Standard Danish (rigsdansk) is the language based on dialects spoken in and around the capital, Copenhagen. Unlike Swedish and Norwegian, Danish does not have more than one regional speech norm. More than 25% of all Danish speakers live in the metropolitan area of the capital and most government agencies, institutions and major businesses keep their main offices in Copenhagen, something that has resulted in a very homogeneous national speech norm. In contrast, though Oslo (Norway) and Stockholm (Sweden) are quite dominant in terms of speech standards, cities like Bergen, Gothenburg and the Malmö-Lund region are large and influential enough to create secondary regional norms, making the standard language more varied than is the case with Danish. The general agreement is that Standard Danish is based on a form of Copenhagen dialect, but the specific norm, as with most language norms, is difficult to pinpoint for both laypeople and scholars. Historically Standard Danish emerged as a compromise between the dialect of Zealand and Scania. The first layers of it can be seen in east Danish provincial law texts such as Skånske Lov, just as we can recognize west Danish in laws from the same ages in Jyske Lov.

Despite the relative cultural monopoly of the capital and the centralized government, the divided geography of the country allowed distinct rural dialects to flourish during the centuries. Such "genuine" dialects were formerly spoken by a vast majority of the population, but have declined much since the 1960s. They still exist in communities out in the countryside, but most speakers in these areas generally speak a regionalized form of Standard Danish, when speaking with one who speaks to them in that same standard. Usually an adaptation of the local dialect to rigsdansk is spoken, though code-switching between the standard-like norm and a distinct dialect is common.

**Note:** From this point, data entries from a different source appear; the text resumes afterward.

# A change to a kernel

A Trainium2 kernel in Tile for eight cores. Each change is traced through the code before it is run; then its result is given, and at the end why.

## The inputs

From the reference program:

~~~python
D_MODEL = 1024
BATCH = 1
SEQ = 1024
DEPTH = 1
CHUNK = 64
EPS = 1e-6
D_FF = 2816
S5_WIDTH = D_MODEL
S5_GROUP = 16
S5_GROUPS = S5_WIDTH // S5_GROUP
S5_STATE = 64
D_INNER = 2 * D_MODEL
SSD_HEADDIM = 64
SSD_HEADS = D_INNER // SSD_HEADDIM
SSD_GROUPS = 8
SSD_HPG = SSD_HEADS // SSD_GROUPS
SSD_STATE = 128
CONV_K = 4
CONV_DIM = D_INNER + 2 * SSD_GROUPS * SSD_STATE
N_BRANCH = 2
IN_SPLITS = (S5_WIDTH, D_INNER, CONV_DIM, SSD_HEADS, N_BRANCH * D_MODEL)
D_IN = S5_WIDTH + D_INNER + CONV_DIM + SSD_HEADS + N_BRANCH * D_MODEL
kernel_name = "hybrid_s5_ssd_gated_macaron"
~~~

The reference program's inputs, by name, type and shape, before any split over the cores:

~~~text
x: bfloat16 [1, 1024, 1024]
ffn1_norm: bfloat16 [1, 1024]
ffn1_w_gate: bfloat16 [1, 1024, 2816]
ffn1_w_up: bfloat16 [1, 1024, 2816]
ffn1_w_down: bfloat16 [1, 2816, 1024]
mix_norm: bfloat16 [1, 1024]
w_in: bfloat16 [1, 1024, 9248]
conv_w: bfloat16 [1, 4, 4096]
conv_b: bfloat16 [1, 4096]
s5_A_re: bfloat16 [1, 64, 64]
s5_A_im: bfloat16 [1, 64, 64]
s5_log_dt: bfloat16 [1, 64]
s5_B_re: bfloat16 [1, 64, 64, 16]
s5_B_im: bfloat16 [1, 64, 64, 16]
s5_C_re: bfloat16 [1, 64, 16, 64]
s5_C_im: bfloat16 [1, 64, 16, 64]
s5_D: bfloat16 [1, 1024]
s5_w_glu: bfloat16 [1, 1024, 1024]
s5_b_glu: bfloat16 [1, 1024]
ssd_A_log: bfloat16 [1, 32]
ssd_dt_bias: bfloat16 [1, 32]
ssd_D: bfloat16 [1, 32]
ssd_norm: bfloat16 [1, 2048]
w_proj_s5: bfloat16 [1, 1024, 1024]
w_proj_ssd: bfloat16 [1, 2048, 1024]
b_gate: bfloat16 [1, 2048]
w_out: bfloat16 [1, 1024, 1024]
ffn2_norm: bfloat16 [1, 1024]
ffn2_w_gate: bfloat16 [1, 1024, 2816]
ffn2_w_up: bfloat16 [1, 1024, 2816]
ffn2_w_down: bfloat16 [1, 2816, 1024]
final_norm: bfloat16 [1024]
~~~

Danish is divided into three distinct dialect groups, which are further subdivided in about 30 dialektområder:

  • Insular Danish (ømål), including dialects of the Danish islands of Zealand, Funen, Lolland, Falster, and Møn
  • Jutlandic (jysk), further divided in North, East, West and South Jutlandic
  • Bornholmsk dialect (Bornholmian) the dialect of the island of Bornholm

The term Eastern Danish is occasionally used for Bornholmian, but including the dialects of Scania (particularly in a historical context). The background for this lies in the loss of the originally Danish provinces of Blekinge, Halland and Scania to Sweden in 1658. The island of Bornholm in the Baltic Sea also belongs to this group, but returned to Danish rule in 1660. This means that the spoken language in this part of Sweden is descended from a regional variant of Danish, while the written language used is standard Swedish, which evolved in Uppsala and Stockholm. Similarly, the Norwegian language is classified as a descendant of West Norse, while the written language used by the vast majority in Norway is derived from an older variant of standard Danish. A few generations ago, the classical dialects spoken in the southern Swedish provinces could still be argued to be more Eastern Danish than Swedish, being similar to the dialect of Bornholm. Today, influx of Standard Swedish and Standard Danish vocabulary has generally meant that Scanian and Bornholmian are closer to the modern national standards of their respective host nations than to each other. The Bornholmian dialect has also maintained to this day many ancient features, such as a distinction between three grammatical genders, which the central Insular Danish dialects gave up during the 20th century. Standard Danish has two genders and the definite form of nouns is formed by the use of suffixes, while Western Jutlandic has only one gender and the definite form of nouns uses an article before the noun itself, in the same fashion as West Germanic languages. Today, Standard Danish is most similar to the Insular Danish dialect group.